◆ **How to complete this task**:
From the data below, return all lines holding the string "alternatives".

◆ **Data under study**:
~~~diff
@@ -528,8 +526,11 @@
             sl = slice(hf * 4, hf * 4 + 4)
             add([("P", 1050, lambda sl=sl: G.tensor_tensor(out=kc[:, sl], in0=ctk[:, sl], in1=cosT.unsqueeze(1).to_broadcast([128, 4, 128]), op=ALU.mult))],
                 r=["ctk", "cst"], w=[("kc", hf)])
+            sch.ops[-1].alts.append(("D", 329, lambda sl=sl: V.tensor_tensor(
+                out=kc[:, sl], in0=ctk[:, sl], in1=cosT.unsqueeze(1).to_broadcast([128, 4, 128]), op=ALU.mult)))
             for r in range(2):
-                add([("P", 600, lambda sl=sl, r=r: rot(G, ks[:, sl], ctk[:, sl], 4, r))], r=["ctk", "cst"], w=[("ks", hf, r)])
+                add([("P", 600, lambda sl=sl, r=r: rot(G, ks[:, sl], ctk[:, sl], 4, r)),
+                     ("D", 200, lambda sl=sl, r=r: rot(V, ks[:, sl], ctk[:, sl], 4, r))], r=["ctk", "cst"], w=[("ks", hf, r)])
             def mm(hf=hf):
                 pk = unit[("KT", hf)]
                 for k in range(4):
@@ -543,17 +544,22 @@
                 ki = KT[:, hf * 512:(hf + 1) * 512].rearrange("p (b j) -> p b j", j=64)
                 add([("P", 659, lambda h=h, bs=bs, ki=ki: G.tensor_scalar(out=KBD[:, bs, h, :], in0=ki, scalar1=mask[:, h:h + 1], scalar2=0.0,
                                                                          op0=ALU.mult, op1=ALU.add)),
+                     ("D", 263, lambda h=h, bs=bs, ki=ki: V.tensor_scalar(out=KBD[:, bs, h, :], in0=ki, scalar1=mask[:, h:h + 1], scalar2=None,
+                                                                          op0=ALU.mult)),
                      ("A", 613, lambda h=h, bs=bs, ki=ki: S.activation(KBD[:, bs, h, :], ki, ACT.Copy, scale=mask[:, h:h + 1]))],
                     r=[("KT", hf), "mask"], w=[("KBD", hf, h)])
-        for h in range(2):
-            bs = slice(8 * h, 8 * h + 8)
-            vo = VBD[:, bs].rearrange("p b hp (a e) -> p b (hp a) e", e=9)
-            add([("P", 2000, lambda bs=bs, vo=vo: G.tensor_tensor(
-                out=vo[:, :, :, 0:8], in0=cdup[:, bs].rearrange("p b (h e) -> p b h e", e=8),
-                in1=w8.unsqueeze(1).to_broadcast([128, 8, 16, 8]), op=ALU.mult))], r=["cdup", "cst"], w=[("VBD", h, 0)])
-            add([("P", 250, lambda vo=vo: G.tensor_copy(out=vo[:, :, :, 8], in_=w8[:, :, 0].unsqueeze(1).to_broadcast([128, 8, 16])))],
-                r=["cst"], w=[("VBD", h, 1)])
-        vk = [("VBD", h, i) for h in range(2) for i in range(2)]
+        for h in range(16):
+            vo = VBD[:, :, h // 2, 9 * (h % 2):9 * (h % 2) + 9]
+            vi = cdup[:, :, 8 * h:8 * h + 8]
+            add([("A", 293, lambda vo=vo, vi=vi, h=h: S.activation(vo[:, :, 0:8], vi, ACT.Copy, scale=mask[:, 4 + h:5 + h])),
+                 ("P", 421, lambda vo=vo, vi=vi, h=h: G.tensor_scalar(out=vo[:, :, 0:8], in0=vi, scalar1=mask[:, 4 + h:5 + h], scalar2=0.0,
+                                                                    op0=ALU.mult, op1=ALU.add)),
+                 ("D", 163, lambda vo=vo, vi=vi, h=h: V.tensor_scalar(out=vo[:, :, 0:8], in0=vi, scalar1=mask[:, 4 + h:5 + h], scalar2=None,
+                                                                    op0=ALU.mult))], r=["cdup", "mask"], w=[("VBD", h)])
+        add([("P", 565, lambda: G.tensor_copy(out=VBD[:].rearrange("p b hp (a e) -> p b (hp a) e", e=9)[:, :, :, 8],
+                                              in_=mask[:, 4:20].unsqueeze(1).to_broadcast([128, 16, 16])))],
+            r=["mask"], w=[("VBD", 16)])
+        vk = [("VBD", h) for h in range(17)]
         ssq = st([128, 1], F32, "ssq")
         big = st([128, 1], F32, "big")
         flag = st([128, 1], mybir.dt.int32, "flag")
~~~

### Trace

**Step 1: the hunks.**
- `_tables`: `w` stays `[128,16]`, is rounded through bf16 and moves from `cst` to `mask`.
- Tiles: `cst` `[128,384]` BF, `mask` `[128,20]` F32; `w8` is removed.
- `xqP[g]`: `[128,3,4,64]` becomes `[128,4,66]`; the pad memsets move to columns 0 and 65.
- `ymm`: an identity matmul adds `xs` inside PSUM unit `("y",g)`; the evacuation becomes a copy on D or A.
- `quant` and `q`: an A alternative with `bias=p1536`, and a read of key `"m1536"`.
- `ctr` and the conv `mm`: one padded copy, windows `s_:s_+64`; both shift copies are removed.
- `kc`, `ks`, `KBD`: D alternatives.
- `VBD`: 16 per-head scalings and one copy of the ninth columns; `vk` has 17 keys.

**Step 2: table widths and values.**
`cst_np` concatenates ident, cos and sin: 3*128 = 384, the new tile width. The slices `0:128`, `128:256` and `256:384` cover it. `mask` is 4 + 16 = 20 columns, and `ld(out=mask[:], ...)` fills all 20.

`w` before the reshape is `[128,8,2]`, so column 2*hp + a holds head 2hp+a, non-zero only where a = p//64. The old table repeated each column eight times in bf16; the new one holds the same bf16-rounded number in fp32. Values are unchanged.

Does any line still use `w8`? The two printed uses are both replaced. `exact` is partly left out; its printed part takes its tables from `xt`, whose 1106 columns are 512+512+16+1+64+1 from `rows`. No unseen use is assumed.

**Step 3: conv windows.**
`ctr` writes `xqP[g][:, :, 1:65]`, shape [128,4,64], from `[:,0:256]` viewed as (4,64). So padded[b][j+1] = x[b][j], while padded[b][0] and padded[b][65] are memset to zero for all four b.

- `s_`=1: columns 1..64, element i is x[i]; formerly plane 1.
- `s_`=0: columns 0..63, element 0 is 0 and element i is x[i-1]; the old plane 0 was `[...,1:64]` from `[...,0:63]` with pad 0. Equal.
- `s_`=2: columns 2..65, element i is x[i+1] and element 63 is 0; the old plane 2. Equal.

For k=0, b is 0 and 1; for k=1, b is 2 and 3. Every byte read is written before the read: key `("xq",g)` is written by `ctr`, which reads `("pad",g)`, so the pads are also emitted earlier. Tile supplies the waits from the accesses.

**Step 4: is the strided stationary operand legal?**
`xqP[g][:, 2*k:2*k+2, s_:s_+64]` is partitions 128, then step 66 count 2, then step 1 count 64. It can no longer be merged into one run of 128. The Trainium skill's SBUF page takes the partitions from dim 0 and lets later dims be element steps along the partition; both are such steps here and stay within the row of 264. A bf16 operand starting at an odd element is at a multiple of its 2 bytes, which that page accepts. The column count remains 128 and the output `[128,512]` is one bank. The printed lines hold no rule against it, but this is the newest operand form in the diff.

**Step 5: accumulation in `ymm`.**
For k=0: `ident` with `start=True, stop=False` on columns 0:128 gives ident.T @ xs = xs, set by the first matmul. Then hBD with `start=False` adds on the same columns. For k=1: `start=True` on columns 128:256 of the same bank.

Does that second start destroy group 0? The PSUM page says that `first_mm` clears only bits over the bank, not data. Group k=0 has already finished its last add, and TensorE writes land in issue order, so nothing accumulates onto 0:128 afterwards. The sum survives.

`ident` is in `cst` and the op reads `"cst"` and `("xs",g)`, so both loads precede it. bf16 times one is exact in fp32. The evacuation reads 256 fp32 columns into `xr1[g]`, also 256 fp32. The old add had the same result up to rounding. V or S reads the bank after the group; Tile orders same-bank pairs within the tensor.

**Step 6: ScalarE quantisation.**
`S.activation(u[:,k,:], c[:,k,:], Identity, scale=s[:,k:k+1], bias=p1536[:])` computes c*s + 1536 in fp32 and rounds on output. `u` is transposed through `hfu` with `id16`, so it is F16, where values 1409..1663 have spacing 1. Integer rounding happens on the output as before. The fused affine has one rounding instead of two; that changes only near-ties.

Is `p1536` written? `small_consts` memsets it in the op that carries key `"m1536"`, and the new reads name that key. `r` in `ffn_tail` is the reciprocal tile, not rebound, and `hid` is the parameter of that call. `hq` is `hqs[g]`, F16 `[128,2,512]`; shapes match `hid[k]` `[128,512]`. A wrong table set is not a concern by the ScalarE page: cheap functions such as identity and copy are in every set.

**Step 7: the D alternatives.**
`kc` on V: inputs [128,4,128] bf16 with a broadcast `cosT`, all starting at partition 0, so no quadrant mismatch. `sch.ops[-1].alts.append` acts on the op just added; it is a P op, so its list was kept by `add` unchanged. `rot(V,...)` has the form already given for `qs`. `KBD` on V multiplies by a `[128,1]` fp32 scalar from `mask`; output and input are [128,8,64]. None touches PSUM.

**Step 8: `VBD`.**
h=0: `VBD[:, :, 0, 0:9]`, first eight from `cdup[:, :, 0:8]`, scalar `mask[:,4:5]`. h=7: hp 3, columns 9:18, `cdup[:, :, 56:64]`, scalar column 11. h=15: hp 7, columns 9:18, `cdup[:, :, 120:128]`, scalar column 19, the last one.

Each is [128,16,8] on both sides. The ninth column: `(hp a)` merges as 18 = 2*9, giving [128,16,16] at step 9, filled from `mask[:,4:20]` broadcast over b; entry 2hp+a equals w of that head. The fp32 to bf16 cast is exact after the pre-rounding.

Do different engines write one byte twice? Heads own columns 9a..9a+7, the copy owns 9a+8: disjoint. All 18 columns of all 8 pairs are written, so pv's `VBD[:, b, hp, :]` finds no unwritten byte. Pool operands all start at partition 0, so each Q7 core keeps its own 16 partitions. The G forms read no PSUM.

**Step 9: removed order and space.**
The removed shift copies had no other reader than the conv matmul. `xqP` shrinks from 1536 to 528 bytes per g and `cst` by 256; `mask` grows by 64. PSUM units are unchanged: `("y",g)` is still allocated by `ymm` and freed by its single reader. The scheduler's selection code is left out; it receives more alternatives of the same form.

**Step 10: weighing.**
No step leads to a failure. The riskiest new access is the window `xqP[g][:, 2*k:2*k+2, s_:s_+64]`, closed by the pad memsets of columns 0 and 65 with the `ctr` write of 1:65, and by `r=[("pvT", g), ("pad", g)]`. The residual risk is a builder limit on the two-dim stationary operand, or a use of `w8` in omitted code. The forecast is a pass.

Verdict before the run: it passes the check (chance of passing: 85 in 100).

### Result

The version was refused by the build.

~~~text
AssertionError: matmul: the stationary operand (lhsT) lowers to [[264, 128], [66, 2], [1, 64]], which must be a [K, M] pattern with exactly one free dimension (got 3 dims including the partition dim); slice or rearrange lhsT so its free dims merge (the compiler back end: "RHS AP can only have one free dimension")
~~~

◆ **Response below**:
- `kc`, `ks`, `KBD`: D alternatives.
**Step 7: the D alternatives.**
The removed shift copies had no other reader than the conv matmul. `xqP` shrinks from 1536 to 528 bytes per g and `cst` by 256; `mask` grows by 64. PSUM units are unchanged: `("y",g)` is still allocated by `ymm` and freed by its single reader. The scheduler's selection code is left out; it receives more alternatives of the same form.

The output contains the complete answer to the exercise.